日産自動車は、25年決算で6708億円の赤字(昨年は4266憶円の黒字)を出すことになり、国内の5工場を始め、7工場の閉鎖を決めた。と報道されています。「健全経営」にするためと言うことですが、工場を閉鎖して2万人の従業員を大量に解雇し、赤字脱却を図り、健全経営にして外国人社長を始めとする役員の報酬を確保しようというのでしょうか。
資本主義社会での企業経営は、利益(配当・役員報酬)追求のために投資を行い、工場を作り大量の売れる商品を生産して利益を出さなければ企業経営は成り立ちません。
この大原則を逆さまにして経営者が工夫も努力もせず、儲からないからと言って「企業の経営健全化」を理由に工場を閉鎖し従業員を解雇だけを考えるのは、企業の出発点を否定し、経営陣の報酬をだけを確保するもので、絶対許せるものではありません。
一昔前なら「合理化絶対反対」と大変な労働争議が起きてストライキになったかもしれません。しかし企業の「合理化」は何時の時代も必要で、労働運動の出発点において万人の共感を得るスローガンが必要で「経営者は、会社と労働者を守れ!」はどうでしょう。
それはともかく、経営者は優れた商品を大量に生産・販売することで労働者の生活を守り、社会に有益な商品を作り出し社会を発展させることを求められています。言うなれば企業の生産拠点は、企業発展の出発点ですが、日産は稼働率が低い、などの理由で工場を閉鎖するそうですが、資本を投下した工場を潰すということは努力しない経営者の責任放棄・能力不足でしかありません。昔はトヨタと並ぶ二大自動車メーカーで数多くの名車を生み出してきましたが、カッコよく多くのユーザーに受け入れられ安全・快適な車社会を実現できる力がないことは工場で働く労働者の責任ではありません。経営者の能力が不足していることを証明しているものです。

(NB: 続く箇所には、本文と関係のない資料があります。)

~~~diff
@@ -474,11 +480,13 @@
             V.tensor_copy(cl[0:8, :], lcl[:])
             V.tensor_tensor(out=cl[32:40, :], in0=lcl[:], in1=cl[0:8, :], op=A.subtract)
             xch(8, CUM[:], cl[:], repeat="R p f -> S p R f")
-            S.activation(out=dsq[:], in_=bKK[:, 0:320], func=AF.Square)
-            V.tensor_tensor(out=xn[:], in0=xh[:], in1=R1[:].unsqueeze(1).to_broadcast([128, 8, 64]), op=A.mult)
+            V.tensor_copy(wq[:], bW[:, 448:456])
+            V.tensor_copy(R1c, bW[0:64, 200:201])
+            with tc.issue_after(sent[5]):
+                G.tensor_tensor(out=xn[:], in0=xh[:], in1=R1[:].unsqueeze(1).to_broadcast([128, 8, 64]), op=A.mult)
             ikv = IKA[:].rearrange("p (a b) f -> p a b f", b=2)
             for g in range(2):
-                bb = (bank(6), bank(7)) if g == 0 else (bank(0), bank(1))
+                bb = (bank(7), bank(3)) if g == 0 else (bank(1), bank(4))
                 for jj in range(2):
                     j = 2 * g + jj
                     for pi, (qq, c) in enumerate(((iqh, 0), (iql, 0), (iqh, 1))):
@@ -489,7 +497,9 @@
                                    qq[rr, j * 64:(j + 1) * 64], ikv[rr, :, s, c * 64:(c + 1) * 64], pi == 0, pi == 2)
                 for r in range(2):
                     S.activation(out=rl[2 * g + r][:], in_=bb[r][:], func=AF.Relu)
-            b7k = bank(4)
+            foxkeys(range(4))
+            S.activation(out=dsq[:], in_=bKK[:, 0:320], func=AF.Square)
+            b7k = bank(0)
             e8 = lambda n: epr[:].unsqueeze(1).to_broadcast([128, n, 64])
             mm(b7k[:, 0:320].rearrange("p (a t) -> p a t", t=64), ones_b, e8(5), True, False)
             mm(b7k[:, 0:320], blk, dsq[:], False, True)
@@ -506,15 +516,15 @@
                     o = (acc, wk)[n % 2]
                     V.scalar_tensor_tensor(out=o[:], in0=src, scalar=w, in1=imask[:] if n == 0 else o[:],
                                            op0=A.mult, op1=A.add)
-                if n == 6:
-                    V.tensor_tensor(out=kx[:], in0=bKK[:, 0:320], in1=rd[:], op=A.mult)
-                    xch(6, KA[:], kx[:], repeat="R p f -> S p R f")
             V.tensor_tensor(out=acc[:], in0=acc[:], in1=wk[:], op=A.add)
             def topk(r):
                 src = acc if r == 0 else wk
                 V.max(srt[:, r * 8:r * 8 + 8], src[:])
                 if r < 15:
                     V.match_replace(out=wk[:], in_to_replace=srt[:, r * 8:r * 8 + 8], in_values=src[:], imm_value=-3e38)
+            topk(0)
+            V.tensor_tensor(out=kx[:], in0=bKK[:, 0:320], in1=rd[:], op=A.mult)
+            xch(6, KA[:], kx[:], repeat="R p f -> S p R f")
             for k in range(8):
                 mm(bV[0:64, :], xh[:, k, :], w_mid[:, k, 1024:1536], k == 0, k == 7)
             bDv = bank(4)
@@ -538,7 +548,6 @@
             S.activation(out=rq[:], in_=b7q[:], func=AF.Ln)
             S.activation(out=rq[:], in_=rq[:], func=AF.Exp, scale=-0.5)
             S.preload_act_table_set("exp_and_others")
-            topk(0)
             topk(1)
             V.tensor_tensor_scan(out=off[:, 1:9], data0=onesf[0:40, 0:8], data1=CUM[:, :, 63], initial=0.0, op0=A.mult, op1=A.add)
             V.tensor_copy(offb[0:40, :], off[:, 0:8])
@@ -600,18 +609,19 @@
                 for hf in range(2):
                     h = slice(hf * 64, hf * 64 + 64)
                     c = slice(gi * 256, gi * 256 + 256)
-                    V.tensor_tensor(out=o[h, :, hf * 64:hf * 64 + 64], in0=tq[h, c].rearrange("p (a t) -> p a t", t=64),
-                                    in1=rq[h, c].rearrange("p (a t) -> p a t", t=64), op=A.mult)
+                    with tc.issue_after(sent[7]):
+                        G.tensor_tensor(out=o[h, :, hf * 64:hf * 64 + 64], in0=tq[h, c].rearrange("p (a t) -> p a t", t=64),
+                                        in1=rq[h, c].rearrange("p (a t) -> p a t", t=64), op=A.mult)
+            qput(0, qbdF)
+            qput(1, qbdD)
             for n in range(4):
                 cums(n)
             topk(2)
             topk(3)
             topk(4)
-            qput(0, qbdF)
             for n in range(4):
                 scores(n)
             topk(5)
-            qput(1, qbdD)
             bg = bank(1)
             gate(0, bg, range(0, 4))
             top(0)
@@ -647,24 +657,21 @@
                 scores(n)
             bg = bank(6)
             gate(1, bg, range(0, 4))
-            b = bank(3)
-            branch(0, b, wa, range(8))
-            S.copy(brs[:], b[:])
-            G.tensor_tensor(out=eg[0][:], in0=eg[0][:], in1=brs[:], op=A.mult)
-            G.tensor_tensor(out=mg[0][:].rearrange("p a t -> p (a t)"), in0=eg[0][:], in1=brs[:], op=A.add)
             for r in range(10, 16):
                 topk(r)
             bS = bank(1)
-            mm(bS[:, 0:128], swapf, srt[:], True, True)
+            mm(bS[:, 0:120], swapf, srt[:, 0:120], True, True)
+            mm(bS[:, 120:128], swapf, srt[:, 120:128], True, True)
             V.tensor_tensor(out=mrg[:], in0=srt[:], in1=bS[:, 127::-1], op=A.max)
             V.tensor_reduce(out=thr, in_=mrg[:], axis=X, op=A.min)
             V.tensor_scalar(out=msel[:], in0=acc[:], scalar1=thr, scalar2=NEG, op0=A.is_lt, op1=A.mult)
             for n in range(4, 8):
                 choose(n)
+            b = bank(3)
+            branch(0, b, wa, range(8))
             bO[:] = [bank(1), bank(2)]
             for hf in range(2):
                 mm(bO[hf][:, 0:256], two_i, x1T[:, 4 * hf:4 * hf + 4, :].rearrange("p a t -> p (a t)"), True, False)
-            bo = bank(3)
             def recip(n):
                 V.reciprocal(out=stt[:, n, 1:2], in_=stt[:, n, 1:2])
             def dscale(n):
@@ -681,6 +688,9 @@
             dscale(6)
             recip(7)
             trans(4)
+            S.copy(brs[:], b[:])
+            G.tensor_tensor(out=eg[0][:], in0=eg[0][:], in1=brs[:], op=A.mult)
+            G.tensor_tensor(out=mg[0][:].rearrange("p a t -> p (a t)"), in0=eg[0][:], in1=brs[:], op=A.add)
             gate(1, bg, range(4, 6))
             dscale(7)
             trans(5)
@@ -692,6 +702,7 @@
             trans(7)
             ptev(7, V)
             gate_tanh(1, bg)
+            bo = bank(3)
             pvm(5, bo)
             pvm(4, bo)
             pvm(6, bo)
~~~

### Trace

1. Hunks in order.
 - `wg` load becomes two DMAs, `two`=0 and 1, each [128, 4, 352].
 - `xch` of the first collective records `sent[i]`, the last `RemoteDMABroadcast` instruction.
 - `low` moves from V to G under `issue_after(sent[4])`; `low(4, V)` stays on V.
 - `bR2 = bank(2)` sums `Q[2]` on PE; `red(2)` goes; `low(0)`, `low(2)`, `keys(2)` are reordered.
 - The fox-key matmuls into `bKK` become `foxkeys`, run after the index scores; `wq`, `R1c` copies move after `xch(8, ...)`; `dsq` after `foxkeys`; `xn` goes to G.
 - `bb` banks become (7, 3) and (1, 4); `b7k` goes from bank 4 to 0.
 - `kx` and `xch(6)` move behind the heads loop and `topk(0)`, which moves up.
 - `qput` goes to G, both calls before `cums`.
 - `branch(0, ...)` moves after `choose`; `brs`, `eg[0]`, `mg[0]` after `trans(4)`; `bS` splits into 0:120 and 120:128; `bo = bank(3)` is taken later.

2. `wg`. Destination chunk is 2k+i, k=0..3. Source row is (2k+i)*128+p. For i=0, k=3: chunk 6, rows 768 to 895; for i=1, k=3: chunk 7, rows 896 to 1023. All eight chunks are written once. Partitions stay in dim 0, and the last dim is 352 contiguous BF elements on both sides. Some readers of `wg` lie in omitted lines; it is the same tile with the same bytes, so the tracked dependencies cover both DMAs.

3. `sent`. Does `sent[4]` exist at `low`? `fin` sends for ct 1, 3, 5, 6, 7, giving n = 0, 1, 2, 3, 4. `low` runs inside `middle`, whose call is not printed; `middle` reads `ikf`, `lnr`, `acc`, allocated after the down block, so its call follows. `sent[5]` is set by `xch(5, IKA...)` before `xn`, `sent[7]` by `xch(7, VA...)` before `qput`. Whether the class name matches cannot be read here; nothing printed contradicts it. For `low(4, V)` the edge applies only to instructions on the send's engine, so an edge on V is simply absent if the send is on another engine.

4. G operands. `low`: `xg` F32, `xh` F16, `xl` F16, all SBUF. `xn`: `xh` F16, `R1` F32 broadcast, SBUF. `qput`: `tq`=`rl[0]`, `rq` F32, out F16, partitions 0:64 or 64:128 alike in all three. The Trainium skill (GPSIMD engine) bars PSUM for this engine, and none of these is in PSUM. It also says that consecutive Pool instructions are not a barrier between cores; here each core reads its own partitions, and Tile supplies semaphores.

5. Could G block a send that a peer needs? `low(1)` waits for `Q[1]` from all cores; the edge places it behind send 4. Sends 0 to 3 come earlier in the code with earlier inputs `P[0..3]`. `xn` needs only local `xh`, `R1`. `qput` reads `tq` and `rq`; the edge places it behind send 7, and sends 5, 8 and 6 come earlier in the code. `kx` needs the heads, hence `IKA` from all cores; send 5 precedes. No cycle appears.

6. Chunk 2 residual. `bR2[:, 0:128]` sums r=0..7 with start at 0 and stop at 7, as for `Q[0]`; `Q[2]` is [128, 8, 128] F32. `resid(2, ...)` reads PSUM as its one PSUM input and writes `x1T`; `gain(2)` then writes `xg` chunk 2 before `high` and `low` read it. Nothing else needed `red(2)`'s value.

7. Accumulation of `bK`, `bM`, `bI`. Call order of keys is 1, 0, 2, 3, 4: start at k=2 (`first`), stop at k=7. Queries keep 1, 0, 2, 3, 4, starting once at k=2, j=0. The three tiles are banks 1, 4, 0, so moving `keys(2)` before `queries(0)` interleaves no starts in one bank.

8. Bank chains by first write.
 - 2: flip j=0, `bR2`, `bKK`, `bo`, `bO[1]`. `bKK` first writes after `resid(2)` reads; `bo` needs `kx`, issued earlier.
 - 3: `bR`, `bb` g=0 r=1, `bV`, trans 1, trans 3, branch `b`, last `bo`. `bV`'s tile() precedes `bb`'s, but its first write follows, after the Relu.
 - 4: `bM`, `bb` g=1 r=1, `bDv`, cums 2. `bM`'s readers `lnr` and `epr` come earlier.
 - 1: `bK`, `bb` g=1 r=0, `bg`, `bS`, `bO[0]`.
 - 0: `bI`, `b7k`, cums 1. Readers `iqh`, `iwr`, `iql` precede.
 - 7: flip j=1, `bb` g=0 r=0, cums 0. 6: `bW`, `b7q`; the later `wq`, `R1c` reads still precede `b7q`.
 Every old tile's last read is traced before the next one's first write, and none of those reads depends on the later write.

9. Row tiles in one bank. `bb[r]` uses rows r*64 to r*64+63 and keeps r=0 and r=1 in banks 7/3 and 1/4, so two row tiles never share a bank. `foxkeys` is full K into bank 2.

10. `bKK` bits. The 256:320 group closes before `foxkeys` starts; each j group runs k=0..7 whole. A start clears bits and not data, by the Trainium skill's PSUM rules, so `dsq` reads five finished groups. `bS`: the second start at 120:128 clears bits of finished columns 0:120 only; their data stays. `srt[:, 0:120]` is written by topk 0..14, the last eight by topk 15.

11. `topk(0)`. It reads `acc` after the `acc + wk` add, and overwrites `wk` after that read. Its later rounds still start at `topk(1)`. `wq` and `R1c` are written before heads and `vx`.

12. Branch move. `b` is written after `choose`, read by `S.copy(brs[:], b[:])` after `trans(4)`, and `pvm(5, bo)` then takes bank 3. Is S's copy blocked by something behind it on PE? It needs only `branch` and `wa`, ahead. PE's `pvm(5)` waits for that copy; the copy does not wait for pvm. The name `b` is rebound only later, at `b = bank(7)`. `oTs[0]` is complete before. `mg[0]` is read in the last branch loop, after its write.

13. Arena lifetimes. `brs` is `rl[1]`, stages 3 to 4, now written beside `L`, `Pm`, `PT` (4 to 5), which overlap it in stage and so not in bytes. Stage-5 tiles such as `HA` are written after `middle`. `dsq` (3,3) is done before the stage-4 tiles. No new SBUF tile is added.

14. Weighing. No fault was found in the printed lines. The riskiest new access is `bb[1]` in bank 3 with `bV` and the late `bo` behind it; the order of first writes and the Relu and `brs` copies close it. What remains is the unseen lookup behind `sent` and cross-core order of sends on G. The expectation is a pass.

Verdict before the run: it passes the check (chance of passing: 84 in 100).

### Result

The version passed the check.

工場の閉鎖は労働者の生活を困難にするだけでなく、1万9000社のサプライヤーで働く労働者の生活も困難にすることは明らかです。
いま日産の経営陣のすべきことは、創意工夫をこらして売れる車を世界中に供給することでしょう。これができなければ、即刻退陣すべきで、従業員の首を切る前に経営陣の退陣こそ避けて通る事のできない必要な「合理化」でしょう。